Внимательно вслушиваюсь в это хриплое лаянье, старательно не обращая внимания на все больше немеющую конечность и подбирающийся холод.

Закашливается.

Замираю и даже не дышу, ожидая подтверждения своей догадки.

Кашель нарастает, становится непрерывным, булькающим, и ублюдок сам валится на колени, побагровев и сжав глотку руками. Задыхается, как и в ТОТ, первый раз.

Значит, верно… Я убил.

Лезвие отклоняется на сантиметр от кожи, и я, дернувшись, отбиваю удерживающую рукоять руку и вскакиваю на ноги, едва не завалившись снова от подкосившей жгучей вспышки.

Плевать!

Буквально прыжком оказываюсь за спиной нарка с кастетом и, вцепившись в его шею, с хрустом ломаю позвонки. Заваливается на брусчатку уже безвольным мешком костей. Мертвым мешком.

Один на один.

У него – нож, у меня – лишь саднящие пальцы и выведенная из строя правая рука, плетью повисшая вдоль тела. Я ранен, он – нет. Минус на минус…

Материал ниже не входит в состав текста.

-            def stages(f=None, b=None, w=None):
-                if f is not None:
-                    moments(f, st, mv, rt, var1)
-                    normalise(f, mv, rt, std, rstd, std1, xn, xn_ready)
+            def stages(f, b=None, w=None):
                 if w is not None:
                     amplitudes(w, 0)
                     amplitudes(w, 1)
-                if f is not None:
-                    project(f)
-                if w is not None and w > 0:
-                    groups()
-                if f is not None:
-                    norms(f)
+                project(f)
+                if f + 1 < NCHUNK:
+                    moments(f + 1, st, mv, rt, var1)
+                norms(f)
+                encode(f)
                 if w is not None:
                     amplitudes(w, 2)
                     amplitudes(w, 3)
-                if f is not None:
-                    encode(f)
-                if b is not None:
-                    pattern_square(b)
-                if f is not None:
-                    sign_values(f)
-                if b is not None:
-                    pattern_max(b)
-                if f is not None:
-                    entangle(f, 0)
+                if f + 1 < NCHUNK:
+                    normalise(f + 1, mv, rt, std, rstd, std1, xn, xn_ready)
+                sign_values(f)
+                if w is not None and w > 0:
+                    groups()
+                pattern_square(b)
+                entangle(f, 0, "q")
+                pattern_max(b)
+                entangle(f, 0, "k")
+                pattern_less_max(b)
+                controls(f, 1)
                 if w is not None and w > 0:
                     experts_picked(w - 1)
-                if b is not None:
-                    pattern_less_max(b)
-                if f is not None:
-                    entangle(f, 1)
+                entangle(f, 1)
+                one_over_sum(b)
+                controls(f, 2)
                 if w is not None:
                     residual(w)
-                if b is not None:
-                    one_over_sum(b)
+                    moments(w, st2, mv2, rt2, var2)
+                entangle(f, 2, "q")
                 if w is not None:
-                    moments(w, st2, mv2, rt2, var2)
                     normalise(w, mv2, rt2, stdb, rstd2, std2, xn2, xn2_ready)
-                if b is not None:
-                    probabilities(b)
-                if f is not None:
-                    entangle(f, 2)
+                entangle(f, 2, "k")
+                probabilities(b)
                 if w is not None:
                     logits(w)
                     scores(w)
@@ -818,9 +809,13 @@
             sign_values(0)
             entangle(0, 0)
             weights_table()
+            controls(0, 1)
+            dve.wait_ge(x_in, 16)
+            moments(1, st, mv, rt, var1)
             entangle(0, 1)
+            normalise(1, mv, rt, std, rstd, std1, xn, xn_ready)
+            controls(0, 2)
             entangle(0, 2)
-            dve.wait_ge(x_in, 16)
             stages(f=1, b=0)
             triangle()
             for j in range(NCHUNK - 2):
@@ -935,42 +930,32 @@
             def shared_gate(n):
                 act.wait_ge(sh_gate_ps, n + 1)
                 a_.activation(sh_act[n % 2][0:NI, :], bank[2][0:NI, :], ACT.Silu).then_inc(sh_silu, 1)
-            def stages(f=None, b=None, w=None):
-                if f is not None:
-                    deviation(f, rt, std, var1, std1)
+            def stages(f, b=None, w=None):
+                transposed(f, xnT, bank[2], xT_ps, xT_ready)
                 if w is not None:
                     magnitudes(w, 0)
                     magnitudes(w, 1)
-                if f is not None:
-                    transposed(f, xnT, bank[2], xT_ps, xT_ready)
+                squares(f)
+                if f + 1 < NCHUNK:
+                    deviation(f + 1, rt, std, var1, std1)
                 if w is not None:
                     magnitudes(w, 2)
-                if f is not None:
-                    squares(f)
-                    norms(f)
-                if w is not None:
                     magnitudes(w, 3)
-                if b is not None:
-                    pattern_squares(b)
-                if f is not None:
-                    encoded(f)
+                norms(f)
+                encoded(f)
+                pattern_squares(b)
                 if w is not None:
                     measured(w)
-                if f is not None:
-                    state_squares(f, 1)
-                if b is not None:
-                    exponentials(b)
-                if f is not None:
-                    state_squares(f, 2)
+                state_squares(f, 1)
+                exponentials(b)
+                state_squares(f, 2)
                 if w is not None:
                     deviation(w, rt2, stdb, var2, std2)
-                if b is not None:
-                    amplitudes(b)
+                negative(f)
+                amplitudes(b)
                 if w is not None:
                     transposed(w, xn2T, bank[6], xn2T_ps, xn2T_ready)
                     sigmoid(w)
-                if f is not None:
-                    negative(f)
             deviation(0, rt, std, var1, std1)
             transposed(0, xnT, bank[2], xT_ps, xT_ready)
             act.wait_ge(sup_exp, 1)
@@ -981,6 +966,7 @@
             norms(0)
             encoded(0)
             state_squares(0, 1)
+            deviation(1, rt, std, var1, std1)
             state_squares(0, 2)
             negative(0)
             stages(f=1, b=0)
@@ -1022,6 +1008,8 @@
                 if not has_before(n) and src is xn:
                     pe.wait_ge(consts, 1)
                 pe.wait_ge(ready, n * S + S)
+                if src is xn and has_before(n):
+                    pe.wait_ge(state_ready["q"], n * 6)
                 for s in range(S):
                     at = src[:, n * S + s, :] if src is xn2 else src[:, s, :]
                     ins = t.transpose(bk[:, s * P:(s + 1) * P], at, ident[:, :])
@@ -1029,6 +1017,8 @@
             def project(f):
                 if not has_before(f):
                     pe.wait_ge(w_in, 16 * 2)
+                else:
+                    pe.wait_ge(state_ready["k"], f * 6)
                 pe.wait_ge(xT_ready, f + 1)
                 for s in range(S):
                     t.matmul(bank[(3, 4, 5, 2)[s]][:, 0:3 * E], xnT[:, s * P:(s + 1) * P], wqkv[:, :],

Замешкался, не понимает. От одного тела к другому взглядом…

Подбираюсь ближе. Решение приходит неожиданно быстро. Замахивается ножом, и я, намерено подставившись, позволяю ему всадить лезвие мне в бок так, чтобы скользнуло по тканям, но не коснулось органов – иначе не отнять. Отшатываюсь назад и, выдернув железку, тут же оказываюсь рядом с ним, чтобы всадить под ребра, по рукоять утопить в крови и так и оставить ее там, оттолкнув тело, все еще таращащее в удивлении глаза.

Как в замедленной съемке: кровь окрашивает его подбородок, струями стекает на грудь, и… я понимаю, что только что сделал.

Запоздало. Осознание. Вместе с болью.

Слишком быстро произошло. Отшатываюсь назад, подволакивая поврежденную ногу, и едва не спотыкаюсь о тело того, кто склеил ласты первым. С опухшим фиолетовым лицом и огромным вывалившимся языком. Он так и не разжал стискивающие горло пальцы.

Знать бы еще, знать бы наверняка, почему так. Почему моя кровь…

Морщусь, понимая, что картинка прилично плывет, и опускаю взгляд вниз. Карман куртки пропитался кровью, и она, просачиваясь, капает на штанину. Поморщившись, приподнимаю ткань, чтобы убедиться, что рана не слишком серьезная, и вспоминаю про еще одного, в капюшоне.

Что будет, если он вернется? И его тоже?..

Сглатываю, но в глотке все равно сухо.

Кое-как согнувшись и зажимая рану рукой, поднимаю нож и, обтерев его о некогда светлые джинсы, возвращаю в ножны.

Уходить. Скорее уносить отсюда задницу и, забившись в отель, зализывать раны.

Правая кисть отказывается функционировать, и сразу не поймешь, ушиб или переломы. Сразу и не поймешь, что произошло…

Оглядываюсь еще раз.

Раз, два, три… Четвертый на крыше. Повезло ему или мне?

Выдыхаю, и ребра отчего-то сковывает тупой опоясывающей болью.

Пропустил удар? Или просто… отдышаться бы.


***


Стоило бы передвигаться быстро, держась в тени. Но относительно первого мне не позволяют кровоточащие раны, а второе… Именно желание остаться незамеченным завело меня в ту проклятую подворотню.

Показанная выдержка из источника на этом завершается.